» WHAT IS REQUIRED
How many lines in the records below contain "arena"? Reply with the number only.

» Dataset records

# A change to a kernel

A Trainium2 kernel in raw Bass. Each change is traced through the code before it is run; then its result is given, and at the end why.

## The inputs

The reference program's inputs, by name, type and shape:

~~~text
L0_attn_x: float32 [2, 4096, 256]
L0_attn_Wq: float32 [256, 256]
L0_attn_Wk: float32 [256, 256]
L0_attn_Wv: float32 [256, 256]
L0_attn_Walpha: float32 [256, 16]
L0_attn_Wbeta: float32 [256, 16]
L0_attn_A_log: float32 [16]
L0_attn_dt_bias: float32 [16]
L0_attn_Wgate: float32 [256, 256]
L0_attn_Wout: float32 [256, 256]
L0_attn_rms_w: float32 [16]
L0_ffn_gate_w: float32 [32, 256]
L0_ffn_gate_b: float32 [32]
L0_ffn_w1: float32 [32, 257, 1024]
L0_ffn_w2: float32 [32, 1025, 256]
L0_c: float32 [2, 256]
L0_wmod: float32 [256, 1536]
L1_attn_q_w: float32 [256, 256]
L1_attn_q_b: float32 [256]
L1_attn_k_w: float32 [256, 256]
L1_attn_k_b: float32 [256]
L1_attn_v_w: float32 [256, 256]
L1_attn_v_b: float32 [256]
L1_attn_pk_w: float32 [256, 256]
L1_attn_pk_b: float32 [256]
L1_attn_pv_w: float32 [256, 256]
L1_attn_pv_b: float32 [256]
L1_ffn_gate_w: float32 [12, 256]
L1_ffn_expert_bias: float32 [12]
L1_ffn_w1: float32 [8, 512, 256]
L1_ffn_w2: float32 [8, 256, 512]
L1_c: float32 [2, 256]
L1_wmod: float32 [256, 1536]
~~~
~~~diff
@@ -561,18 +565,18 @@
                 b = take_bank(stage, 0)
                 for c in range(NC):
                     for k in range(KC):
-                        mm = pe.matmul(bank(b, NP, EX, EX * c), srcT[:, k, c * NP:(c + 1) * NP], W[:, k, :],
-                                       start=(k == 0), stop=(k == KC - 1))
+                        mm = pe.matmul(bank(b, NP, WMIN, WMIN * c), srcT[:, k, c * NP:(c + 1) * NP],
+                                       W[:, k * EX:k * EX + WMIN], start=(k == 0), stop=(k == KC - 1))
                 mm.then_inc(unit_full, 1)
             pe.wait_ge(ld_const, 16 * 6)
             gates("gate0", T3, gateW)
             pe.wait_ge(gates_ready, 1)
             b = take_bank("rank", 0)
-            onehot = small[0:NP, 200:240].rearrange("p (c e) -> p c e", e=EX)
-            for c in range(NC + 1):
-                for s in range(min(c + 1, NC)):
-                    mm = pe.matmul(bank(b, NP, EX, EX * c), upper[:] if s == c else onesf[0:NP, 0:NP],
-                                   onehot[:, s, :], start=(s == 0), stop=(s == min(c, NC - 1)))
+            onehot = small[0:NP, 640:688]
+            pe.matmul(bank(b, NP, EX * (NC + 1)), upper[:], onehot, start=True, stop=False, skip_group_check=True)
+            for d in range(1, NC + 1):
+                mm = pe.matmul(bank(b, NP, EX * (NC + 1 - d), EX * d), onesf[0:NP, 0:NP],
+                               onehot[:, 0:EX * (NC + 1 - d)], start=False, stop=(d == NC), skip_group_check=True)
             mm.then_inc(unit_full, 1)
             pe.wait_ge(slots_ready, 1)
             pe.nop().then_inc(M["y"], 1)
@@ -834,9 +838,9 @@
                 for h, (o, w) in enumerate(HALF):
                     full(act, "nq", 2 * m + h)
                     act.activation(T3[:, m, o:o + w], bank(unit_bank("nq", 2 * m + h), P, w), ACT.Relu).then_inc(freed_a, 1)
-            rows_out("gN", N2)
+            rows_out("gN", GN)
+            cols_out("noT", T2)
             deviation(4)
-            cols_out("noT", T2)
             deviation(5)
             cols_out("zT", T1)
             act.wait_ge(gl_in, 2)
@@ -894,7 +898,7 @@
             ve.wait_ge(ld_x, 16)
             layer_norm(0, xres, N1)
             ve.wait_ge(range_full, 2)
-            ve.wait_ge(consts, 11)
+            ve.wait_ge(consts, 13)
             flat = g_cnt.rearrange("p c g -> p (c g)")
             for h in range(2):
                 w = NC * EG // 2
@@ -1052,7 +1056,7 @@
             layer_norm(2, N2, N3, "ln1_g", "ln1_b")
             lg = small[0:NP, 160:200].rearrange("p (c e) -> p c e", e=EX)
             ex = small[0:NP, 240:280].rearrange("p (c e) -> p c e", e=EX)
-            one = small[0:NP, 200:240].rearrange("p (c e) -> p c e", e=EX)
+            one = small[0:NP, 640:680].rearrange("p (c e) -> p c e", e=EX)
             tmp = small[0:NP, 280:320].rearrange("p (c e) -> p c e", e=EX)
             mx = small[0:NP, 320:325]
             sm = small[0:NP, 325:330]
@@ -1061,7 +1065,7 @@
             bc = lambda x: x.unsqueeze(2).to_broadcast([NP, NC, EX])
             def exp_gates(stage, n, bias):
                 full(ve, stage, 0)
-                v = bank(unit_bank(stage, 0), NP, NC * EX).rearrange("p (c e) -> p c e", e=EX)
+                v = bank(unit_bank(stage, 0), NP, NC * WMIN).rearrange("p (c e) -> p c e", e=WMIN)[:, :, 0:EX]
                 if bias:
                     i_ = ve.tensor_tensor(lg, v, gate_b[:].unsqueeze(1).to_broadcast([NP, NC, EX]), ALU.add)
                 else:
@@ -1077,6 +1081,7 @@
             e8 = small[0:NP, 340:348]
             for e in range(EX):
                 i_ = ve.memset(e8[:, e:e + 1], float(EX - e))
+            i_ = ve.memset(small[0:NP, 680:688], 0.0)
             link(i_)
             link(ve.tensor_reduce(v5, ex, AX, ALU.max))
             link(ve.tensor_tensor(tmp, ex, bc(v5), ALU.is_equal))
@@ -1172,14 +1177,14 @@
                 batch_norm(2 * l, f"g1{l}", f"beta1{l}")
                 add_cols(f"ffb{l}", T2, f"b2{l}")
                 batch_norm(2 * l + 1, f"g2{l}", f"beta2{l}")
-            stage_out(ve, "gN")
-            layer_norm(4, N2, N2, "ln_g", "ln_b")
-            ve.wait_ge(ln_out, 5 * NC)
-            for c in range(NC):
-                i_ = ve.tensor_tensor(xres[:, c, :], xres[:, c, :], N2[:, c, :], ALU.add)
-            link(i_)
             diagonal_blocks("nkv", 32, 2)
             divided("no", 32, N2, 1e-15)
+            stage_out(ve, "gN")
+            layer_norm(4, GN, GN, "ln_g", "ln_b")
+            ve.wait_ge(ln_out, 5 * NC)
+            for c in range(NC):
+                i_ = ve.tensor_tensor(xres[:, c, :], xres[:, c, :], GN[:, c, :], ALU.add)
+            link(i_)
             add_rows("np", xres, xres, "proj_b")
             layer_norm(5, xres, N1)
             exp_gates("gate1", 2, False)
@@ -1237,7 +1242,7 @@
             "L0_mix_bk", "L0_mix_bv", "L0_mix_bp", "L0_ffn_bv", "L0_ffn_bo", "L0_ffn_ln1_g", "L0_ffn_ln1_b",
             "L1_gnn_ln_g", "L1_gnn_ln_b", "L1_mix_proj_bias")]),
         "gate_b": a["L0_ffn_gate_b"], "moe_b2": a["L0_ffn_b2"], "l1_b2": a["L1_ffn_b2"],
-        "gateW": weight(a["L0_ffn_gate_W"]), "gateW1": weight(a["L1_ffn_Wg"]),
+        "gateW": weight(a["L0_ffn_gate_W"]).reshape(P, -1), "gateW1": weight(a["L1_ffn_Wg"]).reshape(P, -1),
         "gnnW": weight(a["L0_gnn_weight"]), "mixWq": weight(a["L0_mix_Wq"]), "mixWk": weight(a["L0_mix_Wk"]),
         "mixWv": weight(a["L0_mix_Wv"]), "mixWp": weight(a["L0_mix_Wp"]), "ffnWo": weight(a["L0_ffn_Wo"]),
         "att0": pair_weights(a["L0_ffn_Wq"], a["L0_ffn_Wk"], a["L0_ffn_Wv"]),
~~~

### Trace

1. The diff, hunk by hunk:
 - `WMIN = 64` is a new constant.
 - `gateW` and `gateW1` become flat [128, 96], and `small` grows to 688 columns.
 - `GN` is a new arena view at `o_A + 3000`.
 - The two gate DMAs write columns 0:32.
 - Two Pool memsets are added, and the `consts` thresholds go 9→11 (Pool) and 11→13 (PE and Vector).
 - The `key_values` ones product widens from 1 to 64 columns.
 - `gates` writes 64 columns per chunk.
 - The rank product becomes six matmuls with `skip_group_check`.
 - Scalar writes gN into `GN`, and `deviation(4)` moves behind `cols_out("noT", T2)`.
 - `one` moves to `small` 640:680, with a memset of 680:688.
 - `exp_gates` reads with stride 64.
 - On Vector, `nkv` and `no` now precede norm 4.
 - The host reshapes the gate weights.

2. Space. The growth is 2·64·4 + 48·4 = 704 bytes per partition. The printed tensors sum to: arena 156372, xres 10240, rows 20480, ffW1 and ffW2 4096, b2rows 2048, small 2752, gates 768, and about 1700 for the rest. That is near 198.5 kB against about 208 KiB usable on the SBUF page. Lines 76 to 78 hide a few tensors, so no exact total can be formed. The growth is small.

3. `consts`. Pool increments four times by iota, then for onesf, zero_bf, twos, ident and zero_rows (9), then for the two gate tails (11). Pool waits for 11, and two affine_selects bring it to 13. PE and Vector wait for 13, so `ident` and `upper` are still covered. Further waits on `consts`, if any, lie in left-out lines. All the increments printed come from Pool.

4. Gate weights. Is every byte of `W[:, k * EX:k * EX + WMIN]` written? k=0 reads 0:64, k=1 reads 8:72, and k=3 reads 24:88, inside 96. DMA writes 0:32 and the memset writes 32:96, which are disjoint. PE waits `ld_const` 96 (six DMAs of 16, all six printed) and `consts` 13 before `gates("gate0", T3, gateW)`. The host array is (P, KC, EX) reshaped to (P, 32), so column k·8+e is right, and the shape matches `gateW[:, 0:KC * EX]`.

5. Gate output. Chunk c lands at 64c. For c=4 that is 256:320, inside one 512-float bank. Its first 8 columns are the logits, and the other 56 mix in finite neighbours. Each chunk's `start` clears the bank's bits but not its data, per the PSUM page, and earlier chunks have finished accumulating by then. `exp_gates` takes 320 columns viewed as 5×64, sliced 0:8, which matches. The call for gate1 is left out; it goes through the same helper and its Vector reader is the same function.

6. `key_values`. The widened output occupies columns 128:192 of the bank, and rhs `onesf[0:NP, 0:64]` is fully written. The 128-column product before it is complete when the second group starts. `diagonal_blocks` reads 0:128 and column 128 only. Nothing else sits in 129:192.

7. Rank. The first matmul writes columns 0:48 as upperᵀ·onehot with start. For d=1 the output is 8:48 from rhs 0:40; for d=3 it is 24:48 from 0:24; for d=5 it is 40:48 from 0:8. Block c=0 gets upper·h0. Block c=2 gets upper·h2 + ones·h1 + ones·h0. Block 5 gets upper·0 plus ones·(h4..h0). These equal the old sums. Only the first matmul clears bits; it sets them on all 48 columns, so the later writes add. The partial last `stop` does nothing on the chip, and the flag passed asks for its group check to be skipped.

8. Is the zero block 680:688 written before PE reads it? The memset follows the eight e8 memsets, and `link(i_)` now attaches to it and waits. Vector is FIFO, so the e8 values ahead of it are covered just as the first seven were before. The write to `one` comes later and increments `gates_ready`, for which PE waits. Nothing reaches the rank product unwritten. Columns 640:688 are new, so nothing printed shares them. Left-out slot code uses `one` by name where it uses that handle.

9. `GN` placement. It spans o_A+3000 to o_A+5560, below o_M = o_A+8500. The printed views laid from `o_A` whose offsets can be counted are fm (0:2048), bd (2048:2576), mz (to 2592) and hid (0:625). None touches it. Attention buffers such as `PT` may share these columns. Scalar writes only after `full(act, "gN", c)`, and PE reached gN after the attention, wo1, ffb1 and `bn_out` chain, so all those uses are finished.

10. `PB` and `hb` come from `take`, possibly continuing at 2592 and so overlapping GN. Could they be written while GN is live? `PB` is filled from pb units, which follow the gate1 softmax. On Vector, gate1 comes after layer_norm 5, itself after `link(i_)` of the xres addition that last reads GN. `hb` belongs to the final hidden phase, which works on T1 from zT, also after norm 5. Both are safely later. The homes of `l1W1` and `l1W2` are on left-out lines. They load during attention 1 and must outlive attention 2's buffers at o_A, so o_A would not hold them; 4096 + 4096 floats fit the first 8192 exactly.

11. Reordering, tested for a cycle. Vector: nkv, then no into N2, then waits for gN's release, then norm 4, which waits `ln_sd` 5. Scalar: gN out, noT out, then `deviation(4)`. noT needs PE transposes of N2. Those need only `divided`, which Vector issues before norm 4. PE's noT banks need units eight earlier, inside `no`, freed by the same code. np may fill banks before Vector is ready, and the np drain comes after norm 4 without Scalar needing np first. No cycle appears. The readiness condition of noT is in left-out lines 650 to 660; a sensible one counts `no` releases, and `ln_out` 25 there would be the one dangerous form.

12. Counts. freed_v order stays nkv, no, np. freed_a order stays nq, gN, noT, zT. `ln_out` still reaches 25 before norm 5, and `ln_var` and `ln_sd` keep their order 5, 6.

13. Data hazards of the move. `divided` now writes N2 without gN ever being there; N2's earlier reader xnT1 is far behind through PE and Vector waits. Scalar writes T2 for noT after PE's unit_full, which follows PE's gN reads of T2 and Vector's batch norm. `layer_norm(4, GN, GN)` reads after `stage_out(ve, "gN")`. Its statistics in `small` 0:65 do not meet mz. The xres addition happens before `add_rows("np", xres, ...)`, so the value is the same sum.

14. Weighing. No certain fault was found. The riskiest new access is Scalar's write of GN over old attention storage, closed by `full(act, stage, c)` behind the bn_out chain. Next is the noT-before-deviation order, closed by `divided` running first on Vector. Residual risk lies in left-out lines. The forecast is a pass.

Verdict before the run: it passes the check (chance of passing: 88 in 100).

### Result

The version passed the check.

» EXERCISE OUTPUT
2